Raising tobacco taxes, which will in turn increase the retail price, could be another effective strategy to prevent tobacco initiation among minors. As found in our previous study using the same GYTS data, increase in price deters children in The Gambia from experimenting with cigarette smoking24. Another study that used GYTS data from 16 African countries including The Gambia also revealed that higher cigarette prices decreased both the likelihood of smoking and smoking intensity among youth35.
Limitations
Although the sample size was large, the study was conducted among students and therefore the findings may not be generalizable to children out of school. The study design was cross-sectional and hence did not allow causal analysis. Smoking behavior was self-reported, and students might have the tendency to under report or over report their smoking behavior. To understand how students who smoke obtain their cigarettes, we used the question: ‘The last time you smoked cigarettes during the past 30 days, how did you get them?’. Participants could pick only one response, which is a potential limitation as participants may have had access to all available options. Future surveys should ask where participants obtain products most frequently instead.

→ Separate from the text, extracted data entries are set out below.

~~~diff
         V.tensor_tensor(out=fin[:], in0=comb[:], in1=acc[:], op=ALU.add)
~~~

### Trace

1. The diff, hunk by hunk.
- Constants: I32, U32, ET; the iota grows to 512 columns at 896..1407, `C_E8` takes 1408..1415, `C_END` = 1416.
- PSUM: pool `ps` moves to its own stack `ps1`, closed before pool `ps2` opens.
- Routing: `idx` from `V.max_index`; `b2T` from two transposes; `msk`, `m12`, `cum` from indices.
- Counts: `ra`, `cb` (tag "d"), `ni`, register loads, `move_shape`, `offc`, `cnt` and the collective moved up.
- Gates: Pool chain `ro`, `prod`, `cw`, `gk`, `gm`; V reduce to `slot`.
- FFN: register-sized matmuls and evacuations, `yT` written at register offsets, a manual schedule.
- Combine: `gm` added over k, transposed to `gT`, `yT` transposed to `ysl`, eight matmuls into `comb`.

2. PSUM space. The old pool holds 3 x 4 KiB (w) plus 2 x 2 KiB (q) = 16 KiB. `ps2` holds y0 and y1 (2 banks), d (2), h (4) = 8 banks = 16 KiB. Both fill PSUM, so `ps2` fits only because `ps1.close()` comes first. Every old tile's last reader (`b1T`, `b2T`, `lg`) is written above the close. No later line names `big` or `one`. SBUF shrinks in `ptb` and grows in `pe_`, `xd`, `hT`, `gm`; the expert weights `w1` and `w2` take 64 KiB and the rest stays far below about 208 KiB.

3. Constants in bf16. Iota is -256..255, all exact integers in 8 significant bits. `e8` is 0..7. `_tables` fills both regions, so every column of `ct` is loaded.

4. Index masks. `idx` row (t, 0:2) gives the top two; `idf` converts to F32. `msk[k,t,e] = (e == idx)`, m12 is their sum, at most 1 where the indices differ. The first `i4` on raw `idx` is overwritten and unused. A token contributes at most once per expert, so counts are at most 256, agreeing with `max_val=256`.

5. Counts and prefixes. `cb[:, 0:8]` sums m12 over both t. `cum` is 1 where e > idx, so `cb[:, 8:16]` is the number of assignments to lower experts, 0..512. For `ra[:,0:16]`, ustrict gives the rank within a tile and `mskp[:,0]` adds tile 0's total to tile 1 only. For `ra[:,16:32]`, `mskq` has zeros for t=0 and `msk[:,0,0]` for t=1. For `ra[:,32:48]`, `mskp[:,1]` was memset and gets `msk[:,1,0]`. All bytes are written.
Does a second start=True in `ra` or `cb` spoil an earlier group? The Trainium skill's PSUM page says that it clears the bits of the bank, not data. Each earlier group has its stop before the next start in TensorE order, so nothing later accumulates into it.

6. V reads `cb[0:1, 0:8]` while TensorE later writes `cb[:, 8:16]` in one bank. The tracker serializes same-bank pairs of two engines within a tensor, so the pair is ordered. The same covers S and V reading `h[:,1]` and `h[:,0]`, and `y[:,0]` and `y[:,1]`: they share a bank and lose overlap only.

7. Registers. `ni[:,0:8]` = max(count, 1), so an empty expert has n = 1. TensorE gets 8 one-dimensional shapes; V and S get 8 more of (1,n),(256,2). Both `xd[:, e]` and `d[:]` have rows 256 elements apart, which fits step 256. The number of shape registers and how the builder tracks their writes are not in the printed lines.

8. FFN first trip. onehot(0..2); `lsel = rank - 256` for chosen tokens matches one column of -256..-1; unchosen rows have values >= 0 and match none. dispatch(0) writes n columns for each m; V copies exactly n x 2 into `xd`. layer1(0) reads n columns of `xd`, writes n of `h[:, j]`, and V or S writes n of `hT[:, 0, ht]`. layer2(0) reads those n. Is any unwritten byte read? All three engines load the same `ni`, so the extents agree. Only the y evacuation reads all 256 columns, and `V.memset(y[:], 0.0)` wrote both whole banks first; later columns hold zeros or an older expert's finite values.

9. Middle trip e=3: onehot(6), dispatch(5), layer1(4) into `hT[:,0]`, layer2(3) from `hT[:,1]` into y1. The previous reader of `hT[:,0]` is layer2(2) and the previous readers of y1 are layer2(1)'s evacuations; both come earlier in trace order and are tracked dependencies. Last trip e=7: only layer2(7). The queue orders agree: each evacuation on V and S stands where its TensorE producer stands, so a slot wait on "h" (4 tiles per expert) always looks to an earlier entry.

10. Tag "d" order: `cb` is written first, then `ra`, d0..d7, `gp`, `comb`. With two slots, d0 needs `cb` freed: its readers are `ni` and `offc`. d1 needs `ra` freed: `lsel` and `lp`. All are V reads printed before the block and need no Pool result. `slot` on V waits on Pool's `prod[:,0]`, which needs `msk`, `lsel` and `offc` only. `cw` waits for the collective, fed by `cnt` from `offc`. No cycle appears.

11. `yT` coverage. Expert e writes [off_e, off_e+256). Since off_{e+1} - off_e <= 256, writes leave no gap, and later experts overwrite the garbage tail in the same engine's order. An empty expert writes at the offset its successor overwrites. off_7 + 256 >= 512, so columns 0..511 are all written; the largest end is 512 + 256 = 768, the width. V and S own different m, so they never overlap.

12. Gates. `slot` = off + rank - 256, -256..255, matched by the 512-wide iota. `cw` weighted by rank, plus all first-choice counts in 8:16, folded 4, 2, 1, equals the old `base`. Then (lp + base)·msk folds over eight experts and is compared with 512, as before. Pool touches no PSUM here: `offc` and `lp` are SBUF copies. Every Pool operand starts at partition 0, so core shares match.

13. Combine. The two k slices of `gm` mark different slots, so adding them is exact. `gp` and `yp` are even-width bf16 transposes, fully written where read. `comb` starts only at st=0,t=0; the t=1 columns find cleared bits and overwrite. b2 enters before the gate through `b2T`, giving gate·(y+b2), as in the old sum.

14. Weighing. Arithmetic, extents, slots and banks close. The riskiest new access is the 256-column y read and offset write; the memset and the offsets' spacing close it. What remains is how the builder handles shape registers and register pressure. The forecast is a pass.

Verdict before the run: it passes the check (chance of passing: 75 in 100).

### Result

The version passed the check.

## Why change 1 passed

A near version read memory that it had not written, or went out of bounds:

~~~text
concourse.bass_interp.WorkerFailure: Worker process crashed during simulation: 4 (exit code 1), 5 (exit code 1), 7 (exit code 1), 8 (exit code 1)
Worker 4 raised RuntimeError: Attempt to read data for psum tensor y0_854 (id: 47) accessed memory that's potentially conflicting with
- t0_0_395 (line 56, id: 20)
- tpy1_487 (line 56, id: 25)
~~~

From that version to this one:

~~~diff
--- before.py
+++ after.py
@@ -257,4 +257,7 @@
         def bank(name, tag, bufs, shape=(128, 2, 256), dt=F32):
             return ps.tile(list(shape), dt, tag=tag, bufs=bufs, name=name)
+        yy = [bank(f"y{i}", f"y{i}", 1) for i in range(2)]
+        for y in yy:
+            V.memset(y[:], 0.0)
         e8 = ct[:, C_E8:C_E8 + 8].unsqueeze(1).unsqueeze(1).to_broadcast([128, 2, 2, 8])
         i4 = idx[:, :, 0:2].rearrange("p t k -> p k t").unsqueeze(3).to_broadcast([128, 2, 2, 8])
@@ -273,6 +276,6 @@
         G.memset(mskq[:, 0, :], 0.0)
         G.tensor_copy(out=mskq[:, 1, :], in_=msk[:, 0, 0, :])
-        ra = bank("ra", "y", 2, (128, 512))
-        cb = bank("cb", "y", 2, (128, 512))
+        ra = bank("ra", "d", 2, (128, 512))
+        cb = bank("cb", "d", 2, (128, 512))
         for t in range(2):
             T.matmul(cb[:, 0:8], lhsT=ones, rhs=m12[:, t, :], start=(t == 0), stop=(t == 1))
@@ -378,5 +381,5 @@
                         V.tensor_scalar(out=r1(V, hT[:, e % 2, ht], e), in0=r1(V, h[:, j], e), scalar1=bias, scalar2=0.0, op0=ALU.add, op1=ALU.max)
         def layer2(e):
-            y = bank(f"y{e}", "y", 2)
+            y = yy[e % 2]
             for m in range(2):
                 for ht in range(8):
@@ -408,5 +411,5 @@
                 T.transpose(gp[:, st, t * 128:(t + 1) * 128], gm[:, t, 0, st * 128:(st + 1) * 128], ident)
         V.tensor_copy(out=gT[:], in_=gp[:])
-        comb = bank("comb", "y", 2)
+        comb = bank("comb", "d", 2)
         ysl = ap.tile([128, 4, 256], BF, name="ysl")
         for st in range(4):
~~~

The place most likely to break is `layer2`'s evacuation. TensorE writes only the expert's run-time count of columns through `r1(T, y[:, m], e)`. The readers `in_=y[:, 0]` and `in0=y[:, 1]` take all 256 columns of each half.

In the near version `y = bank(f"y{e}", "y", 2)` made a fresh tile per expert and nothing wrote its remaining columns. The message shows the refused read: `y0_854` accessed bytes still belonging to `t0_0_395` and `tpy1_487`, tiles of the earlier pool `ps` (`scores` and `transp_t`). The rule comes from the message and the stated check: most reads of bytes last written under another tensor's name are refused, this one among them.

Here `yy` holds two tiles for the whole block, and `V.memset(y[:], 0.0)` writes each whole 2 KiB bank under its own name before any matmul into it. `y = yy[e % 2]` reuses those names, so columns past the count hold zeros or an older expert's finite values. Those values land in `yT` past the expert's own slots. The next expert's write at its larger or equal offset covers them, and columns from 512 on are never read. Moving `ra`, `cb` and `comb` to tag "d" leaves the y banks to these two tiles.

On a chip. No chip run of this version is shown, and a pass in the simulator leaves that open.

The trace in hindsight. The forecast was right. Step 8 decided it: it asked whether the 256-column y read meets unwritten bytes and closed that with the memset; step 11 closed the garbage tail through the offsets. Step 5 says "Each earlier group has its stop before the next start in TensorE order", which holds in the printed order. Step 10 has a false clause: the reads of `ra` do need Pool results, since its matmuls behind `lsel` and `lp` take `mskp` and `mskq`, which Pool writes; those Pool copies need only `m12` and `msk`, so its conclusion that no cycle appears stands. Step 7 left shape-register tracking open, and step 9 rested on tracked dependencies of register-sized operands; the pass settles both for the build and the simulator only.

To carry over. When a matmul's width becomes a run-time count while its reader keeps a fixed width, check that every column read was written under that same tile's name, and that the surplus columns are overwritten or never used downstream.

Finally, the Tobacco Control Act 2016 was passed just one year before the survey. Therefore, this study cannot assess if the regulations have had a significant impact on the protection of children.
CONCLUSIONS
We found that in 2017, children in The Gambia, including never smokers, were able to purchase cigarettes without much hinderance despite current regulations. To prevent tobacco initiation at a young age, the government should increase efforts in implementing the tobacco control laws that protect children. Our findings can guide the implementation of policies, programs, and public health strategies that can protect children from exposure and use of all forms of tobacco products.